─── Records provided
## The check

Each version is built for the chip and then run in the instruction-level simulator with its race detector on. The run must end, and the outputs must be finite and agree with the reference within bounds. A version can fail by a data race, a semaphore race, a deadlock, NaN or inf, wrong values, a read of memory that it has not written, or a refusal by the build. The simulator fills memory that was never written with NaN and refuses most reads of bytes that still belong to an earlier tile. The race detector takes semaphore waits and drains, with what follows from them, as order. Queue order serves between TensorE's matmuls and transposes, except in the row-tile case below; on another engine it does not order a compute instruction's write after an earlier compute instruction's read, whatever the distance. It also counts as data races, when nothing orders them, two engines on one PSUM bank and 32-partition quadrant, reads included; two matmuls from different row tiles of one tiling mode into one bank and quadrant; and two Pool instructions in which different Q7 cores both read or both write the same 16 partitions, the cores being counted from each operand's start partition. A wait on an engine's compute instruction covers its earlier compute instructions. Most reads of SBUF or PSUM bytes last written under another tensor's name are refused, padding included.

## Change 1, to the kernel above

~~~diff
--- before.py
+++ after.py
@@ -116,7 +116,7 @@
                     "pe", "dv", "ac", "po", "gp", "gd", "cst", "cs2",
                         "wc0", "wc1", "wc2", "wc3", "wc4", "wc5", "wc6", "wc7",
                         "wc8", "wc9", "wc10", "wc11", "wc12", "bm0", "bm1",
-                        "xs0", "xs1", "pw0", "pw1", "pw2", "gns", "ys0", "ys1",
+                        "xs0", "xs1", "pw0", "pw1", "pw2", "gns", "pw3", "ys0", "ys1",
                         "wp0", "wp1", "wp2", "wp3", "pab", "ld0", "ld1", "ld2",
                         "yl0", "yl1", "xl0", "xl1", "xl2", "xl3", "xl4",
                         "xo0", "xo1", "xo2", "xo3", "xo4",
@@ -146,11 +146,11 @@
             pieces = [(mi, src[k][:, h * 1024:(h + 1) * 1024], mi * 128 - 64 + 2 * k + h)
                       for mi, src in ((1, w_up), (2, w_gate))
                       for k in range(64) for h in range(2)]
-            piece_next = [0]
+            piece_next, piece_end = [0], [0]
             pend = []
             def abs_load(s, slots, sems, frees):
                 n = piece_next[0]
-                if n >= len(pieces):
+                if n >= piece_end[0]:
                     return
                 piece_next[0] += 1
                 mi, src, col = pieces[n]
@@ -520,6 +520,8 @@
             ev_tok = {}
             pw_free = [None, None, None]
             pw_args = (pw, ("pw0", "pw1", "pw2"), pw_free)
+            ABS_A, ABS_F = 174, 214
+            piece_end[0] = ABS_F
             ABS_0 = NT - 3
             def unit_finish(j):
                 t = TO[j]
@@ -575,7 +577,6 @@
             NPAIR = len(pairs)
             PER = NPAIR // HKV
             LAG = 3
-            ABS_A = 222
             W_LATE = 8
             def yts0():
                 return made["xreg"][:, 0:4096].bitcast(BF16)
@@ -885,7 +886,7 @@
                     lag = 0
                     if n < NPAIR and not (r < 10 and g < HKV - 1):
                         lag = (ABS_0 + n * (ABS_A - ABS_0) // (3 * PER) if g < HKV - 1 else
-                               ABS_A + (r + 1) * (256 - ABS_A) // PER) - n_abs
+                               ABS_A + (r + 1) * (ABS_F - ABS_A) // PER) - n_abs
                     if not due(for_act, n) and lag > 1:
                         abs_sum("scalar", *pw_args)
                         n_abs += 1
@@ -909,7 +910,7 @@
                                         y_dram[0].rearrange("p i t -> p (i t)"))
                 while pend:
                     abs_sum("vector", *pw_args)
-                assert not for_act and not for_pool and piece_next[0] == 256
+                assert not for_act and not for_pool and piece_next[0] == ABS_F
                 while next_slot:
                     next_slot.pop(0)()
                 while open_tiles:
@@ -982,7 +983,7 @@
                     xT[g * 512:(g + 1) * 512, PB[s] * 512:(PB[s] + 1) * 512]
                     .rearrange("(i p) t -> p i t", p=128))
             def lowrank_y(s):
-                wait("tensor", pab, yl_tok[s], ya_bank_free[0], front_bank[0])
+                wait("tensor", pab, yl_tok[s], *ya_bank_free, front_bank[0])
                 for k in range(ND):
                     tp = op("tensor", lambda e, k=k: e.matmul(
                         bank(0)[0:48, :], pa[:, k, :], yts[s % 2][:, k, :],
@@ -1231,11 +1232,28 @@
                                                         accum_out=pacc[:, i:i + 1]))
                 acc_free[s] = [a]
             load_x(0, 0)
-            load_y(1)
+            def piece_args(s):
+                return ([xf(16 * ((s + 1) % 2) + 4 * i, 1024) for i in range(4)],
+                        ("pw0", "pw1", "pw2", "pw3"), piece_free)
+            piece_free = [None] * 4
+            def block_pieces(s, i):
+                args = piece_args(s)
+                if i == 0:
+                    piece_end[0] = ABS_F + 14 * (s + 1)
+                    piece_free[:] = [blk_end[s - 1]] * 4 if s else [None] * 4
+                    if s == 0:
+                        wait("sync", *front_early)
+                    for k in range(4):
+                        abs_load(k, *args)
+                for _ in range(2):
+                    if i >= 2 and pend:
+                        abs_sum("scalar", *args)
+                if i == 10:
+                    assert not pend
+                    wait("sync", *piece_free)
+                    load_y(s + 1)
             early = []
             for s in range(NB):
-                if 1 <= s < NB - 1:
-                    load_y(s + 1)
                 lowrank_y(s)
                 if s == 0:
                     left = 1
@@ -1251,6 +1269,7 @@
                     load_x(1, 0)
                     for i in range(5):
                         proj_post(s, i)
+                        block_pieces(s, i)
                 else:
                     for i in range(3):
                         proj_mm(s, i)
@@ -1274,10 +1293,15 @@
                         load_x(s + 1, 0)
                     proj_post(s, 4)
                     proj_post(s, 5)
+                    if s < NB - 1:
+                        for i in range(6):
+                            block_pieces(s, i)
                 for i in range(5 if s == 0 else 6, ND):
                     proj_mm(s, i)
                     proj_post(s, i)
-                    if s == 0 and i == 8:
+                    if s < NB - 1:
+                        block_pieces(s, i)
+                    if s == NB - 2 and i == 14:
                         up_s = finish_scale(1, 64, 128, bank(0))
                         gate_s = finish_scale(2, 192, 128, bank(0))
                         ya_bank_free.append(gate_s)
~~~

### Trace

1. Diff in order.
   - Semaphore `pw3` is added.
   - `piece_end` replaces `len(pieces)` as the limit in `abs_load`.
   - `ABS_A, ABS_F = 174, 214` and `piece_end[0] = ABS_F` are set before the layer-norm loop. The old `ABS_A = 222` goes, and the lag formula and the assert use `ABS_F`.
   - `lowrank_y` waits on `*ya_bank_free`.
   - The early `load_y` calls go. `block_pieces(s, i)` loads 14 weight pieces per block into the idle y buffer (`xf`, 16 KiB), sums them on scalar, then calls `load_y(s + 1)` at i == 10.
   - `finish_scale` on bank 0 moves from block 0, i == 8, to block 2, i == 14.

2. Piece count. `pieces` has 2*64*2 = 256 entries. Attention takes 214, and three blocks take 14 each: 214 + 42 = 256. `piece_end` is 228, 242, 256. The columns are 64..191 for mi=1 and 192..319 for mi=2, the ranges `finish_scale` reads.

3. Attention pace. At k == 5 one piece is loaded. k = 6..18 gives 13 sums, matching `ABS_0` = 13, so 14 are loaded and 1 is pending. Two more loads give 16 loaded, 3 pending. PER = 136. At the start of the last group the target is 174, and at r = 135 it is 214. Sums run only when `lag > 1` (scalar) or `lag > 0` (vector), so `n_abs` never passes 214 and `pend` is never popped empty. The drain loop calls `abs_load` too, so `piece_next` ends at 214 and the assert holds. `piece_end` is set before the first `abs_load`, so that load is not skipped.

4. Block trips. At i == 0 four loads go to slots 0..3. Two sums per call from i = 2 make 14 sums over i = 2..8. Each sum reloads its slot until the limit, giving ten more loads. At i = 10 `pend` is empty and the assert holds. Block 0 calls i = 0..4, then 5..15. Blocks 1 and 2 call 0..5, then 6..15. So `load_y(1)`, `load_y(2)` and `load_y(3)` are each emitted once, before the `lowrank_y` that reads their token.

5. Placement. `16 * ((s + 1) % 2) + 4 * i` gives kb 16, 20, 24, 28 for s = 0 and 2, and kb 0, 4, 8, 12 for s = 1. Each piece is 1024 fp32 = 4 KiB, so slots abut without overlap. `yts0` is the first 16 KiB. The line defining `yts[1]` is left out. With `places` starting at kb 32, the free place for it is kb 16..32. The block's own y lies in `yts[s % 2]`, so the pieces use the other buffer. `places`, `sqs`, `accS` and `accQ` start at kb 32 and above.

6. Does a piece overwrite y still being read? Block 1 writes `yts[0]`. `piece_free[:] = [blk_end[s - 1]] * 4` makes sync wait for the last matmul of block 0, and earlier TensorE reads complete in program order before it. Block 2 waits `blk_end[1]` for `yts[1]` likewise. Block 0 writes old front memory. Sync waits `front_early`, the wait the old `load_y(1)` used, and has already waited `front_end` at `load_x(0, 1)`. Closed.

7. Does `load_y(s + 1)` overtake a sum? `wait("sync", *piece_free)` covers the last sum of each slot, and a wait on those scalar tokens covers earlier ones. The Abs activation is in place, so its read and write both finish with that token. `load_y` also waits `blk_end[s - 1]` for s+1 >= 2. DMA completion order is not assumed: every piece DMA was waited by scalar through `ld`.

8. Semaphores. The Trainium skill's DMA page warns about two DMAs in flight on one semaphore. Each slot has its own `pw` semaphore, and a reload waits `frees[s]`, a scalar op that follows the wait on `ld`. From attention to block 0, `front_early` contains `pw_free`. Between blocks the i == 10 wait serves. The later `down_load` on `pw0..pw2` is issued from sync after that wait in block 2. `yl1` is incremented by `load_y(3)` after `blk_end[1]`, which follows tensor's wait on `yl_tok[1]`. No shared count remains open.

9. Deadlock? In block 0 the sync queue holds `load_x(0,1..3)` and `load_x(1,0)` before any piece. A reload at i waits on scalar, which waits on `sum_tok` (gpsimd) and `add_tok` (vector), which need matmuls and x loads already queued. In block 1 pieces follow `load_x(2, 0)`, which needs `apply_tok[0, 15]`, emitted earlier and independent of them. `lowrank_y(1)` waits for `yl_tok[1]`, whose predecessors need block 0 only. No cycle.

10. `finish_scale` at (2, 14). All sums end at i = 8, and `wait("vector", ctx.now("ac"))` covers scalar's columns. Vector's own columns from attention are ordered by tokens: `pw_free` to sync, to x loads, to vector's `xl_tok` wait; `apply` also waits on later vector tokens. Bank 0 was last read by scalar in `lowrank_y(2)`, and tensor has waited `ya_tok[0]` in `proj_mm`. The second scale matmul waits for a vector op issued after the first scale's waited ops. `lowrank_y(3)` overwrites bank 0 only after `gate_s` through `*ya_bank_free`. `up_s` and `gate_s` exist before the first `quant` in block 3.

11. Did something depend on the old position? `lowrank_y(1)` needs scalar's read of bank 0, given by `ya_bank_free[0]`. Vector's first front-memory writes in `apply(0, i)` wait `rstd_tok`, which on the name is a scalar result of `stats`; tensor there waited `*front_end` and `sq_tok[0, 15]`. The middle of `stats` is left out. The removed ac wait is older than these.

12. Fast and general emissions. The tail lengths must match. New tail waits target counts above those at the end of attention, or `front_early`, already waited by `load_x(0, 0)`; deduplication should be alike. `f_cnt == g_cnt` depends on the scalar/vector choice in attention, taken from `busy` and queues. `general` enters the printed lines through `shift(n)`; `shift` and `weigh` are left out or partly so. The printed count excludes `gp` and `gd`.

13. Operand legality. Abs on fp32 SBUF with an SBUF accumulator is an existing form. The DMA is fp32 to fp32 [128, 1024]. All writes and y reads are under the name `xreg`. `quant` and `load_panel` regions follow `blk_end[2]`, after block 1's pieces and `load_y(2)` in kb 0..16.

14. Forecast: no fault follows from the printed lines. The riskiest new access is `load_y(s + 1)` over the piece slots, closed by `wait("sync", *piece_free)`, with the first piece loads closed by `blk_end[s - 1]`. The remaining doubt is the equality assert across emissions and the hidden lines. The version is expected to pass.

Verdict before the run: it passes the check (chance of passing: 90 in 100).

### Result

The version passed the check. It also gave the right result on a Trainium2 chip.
──────
Whenever "None" occurs in a line of the entries, copy that line.

Answer box:
             pw_free = [None, None, None]
+            piece_free = [None] * 4
+                    piece_free[:] = [blk_end[s - 1]] * 4 if s else [None] * 4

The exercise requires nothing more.